Did you know that [counter] people have been having a skeg at my little autonomous region?


Il mio nome è Luca


“My name is Luca” were the first words that our Sicilian guide said to me when I met him by the arrivals area at Catania airport. “Do you live on the second floor?” were the first words I spoke to him but he didn’t respond so I immediately assumed that either he wasn’t familiar with Suzanne Vega’s 1987 hit record, or he didn’t have a sense of humour or he had already gathered that I was a bit of a prat and well worth ignoring. He pointed me in the direction of two more members of our group who were waiting nearby and told me to go and talk to them. So I did. They introduced themselves as Bev and Michael in a way that didn’t immediately bring to mind the opening line of a song, so the conversation flowed much more freely than it had with Luca. Bev and Michael were botanists from Oxford so I knew straight away that we were going to get on like a greenhouse on fire.


The soundtrack to the first three minutes of my trip

to Sicily and the Aeolian Islands.


Shortly afterwards I met the other group members but all in quick succession so I forgot their names in less time than it had taken them to tell me what they were.
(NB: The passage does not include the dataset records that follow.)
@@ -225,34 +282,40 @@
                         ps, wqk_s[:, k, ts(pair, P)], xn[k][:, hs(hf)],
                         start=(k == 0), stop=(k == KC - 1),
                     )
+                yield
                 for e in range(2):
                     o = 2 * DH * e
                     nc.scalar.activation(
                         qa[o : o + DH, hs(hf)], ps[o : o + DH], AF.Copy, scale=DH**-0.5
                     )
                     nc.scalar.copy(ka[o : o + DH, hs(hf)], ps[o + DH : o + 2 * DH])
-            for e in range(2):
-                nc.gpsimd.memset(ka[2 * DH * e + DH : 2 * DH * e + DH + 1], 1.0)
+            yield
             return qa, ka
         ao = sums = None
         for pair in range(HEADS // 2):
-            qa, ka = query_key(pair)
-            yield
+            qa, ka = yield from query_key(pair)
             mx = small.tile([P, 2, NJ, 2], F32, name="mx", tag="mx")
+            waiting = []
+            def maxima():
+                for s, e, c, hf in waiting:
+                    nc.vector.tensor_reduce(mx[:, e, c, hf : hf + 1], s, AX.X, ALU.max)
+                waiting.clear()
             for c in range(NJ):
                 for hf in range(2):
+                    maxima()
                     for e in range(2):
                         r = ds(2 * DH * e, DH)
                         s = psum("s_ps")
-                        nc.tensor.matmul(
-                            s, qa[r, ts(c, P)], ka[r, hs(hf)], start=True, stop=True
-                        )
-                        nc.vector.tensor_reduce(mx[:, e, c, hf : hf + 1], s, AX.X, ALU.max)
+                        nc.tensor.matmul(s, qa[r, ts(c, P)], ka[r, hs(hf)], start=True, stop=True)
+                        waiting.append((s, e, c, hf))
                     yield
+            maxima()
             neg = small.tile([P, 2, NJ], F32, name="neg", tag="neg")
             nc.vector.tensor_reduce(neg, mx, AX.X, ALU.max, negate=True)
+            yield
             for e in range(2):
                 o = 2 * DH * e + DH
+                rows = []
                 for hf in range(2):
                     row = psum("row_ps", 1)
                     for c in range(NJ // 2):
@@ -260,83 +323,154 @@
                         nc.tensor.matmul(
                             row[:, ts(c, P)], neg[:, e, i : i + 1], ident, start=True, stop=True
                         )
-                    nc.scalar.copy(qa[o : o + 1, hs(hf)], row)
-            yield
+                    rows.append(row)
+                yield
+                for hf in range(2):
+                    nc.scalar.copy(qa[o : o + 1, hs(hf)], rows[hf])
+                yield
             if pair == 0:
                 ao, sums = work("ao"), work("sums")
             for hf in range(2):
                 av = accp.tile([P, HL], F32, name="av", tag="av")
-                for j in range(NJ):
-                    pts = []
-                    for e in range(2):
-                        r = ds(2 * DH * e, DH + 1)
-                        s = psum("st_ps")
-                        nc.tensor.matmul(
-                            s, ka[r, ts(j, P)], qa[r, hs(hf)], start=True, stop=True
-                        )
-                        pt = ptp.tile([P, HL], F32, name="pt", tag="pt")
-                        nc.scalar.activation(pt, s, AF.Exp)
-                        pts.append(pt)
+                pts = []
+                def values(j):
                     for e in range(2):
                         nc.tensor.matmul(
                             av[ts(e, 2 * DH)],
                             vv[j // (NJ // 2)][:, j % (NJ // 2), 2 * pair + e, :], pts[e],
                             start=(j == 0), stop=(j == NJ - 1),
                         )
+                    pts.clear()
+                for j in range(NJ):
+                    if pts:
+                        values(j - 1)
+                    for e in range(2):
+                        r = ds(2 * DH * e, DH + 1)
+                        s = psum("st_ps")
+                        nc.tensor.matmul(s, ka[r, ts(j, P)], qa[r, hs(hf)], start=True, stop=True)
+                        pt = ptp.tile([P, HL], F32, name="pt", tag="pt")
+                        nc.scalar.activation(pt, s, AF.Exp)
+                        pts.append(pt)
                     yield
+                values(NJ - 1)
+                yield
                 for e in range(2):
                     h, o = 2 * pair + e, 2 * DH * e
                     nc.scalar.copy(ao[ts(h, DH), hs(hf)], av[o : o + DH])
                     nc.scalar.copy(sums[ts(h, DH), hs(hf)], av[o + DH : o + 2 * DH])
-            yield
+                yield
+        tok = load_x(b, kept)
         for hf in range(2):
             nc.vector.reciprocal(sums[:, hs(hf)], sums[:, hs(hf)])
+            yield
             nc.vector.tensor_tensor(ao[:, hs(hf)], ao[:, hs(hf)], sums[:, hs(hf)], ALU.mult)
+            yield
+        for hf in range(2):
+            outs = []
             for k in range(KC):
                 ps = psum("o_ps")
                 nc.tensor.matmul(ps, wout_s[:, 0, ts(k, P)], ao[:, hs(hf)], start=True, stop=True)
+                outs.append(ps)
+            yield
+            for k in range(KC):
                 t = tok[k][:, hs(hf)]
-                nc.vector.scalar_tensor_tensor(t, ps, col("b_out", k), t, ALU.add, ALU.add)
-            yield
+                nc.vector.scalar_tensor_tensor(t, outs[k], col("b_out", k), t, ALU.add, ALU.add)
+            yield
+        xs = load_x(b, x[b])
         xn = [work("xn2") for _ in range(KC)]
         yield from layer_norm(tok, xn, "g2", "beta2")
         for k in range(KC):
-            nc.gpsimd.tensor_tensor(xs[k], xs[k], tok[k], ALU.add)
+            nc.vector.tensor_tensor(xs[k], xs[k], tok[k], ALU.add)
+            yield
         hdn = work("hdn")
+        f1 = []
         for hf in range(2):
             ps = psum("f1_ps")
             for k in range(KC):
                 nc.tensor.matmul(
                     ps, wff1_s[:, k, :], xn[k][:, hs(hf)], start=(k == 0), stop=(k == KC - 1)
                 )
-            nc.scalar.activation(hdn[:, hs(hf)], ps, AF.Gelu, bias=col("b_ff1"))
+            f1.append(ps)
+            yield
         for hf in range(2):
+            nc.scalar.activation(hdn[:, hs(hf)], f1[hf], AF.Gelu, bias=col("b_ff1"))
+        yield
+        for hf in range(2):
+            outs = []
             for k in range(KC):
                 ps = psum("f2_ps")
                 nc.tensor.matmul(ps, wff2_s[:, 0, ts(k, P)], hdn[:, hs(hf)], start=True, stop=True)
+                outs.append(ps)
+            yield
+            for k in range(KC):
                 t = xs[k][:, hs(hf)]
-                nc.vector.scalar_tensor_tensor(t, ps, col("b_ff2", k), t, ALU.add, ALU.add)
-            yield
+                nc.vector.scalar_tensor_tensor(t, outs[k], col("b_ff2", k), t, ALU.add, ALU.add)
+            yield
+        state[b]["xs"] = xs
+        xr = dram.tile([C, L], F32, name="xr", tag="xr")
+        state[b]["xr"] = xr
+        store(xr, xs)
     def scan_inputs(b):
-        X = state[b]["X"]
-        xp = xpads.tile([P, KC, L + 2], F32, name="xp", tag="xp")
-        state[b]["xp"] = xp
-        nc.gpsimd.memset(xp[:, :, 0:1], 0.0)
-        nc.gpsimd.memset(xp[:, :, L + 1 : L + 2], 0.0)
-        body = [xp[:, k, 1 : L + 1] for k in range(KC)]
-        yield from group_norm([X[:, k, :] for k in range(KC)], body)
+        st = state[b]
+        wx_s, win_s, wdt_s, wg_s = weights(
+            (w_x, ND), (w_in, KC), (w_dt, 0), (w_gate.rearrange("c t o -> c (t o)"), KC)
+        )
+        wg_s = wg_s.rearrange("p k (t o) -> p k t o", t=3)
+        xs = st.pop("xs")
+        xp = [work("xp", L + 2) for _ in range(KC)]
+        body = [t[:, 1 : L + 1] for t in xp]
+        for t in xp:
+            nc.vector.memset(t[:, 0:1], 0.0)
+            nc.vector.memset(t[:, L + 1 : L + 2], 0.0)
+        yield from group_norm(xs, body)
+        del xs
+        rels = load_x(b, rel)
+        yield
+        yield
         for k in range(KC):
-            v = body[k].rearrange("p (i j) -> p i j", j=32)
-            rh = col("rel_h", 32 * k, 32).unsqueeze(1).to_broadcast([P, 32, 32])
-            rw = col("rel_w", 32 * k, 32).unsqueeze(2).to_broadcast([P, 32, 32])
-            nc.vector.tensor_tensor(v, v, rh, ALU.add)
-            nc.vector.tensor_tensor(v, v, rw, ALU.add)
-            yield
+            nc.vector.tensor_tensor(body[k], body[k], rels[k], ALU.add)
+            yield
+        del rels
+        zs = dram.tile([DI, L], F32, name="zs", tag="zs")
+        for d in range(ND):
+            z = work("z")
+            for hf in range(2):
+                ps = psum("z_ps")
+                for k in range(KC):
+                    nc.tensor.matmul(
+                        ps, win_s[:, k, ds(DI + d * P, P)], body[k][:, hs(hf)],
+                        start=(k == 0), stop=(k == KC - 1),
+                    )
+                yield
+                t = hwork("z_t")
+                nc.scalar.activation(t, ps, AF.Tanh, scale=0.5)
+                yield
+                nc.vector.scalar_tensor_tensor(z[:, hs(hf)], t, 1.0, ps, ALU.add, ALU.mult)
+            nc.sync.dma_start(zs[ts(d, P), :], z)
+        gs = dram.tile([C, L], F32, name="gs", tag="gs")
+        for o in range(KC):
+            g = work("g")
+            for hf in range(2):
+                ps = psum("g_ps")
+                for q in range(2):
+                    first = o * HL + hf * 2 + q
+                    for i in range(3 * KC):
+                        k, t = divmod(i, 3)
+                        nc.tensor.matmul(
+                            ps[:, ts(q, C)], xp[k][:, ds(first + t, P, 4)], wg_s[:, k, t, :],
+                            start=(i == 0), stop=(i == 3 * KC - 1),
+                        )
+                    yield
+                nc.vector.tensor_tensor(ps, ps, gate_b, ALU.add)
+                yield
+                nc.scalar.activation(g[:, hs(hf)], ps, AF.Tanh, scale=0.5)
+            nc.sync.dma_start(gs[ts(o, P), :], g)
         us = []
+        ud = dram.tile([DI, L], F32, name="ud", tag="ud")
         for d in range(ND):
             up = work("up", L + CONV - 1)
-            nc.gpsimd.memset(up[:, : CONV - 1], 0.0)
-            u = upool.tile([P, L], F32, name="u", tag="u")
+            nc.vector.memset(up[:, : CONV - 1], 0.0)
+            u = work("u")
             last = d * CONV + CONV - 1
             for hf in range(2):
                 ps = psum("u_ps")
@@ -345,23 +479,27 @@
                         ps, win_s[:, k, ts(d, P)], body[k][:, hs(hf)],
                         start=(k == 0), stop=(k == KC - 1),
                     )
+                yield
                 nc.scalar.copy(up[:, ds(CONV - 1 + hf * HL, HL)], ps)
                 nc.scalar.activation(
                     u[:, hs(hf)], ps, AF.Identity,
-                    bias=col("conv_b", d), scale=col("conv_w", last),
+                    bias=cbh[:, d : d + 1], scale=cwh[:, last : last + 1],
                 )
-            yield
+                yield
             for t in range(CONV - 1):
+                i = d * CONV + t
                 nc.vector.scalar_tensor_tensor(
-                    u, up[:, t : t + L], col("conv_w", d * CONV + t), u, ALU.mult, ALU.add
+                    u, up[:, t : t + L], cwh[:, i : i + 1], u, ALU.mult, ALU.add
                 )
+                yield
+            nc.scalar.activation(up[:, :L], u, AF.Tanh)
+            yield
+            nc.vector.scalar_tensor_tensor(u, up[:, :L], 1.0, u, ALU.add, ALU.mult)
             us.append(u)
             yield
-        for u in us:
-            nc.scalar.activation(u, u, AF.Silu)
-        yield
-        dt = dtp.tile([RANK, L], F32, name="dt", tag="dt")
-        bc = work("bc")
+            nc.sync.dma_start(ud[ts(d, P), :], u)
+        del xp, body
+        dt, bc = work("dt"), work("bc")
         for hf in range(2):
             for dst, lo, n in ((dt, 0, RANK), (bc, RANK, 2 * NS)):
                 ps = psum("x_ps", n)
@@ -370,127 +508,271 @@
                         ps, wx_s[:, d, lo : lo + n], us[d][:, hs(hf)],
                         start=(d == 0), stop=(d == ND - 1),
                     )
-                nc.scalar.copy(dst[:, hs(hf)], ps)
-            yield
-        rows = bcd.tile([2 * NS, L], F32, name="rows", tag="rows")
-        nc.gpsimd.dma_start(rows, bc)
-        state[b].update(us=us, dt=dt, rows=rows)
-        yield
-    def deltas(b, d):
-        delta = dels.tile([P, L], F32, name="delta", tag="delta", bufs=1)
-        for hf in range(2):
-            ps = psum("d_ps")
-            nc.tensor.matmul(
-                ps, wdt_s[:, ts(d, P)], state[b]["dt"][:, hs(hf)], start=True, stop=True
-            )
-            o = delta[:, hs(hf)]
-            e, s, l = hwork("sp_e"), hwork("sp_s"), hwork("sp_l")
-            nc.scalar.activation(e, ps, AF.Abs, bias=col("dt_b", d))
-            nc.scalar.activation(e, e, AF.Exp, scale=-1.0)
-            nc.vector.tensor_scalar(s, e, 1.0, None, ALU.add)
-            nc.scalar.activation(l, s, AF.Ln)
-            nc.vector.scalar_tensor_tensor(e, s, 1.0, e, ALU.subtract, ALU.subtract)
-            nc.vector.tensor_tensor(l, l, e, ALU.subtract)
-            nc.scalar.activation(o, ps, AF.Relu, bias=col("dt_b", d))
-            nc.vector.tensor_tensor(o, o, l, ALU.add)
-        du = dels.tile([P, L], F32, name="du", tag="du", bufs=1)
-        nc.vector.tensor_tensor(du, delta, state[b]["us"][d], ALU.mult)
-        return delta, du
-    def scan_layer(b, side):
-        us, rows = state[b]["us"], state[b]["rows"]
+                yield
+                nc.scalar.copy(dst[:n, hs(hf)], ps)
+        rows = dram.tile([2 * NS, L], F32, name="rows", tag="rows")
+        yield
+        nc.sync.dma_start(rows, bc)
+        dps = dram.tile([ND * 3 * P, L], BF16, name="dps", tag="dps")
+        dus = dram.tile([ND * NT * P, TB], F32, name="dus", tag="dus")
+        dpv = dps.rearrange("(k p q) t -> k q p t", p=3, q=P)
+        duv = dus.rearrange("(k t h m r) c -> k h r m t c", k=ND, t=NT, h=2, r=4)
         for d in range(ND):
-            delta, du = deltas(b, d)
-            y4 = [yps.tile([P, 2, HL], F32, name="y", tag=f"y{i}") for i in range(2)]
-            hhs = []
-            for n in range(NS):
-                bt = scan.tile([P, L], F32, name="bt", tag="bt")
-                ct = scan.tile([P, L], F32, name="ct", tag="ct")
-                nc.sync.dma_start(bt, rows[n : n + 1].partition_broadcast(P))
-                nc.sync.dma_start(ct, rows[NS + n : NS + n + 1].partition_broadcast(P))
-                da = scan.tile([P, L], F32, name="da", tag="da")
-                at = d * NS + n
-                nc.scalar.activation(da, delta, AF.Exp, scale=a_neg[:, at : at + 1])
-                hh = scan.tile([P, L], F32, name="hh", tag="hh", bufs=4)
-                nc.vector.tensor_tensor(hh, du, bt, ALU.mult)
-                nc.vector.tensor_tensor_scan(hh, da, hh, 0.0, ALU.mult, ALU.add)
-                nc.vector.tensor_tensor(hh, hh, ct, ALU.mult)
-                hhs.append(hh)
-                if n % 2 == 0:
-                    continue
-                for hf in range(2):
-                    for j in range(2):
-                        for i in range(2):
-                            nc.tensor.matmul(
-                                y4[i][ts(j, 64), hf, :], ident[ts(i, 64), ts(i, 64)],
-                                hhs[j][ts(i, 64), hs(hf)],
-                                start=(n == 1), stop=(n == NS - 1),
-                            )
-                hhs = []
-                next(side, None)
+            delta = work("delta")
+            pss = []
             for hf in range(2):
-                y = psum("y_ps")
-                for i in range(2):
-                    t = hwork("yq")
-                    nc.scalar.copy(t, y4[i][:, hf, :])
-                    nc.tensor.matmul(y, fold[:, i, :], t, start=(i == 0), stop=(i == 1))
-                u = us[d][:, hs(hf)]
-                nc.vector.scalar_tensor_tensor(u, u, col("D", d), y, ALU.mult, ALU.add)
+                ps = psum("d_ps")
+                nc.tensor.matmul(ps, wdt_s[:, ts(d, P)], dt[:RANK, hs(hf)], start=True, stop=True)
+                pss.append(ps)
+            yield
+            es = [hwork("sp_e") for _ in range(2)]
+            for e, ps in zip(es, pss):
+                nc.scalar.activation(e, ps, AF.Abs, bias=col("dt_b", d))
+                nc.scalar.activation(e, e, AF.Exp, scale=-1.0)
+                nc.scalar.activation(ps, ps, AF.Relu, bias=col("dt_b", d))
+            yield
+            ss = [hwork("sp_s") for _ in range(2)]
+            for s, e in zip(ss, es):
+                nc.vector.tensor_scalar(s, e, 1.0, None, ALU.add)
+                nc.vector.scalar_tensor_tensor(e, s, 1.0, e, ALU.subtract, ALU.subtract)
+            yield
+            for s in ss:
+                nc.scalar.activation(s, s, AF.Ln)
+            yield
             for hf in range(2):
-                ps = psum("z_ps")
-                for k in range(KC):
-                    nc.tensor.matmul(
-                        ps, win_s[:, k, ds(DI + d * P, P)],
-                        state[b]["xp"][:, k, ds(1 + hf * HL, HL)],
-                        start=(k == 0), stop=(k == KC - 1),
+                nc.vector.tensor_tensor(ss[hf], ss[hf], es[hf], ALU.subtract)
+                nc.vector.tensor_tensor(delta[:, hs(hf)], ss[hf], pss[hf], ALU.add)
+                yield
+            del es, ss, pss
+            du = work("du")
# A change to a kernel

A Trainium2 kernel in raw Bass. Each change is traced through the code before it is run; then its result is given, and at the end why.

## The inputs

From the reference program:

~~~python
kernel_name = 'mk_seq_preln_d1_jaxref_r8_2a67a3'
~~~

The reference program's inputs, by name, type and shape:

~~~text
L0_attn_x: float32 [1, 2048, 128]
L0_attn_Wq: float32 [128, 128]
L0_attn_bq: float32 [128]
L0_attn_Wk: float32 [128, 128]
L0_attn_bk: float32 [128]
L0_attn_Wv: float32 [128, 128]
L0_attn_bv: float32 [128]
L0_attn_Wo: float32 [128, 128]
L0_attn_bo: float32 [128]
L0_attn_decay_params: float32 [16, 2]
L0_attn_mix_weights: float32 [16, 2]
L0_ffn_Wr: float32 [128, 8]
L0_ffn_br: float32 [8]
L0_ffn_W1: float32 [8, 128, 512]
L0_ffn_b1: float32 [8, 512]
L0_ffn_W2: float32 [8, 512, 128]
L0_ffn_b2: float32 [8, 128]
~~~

It’s always difficult to get to grips with so many new faces and names in one go at the start of these trips but they do eventually sink in and by the end of the trip I always feel like I have known them for a week or two.

All of the people who had just jetted in from Britain were present and correct but Jo, who had arrived in Sicily with me exactly twenty four hours earlier, was missing. She had dropped me off outside the airport terminal to struggle with my bag and hers for the ten metre walk into the building while she went off for a little tootle around on her own to top up the petrol in the car we had hired before returning it to the Hertz office via several kilometres of the motorway whilst enjoying the cooling effect of the afternoon thunderstorm and the torrential rain. Such selfishness! Luca was cross and said that we would miss the 4.00 p.m. hydrofoil from Milazzo to the island of Lipari and as punishment we would have to sit in a bar at the hydrofoil terminal and drink beer until 5.00 p.m. At this point it dawned on me that I might have been right about his lack of knowledge of the muse of Ms Vega and about me being a prat, but I was quite wrong about him not having a sense of humour.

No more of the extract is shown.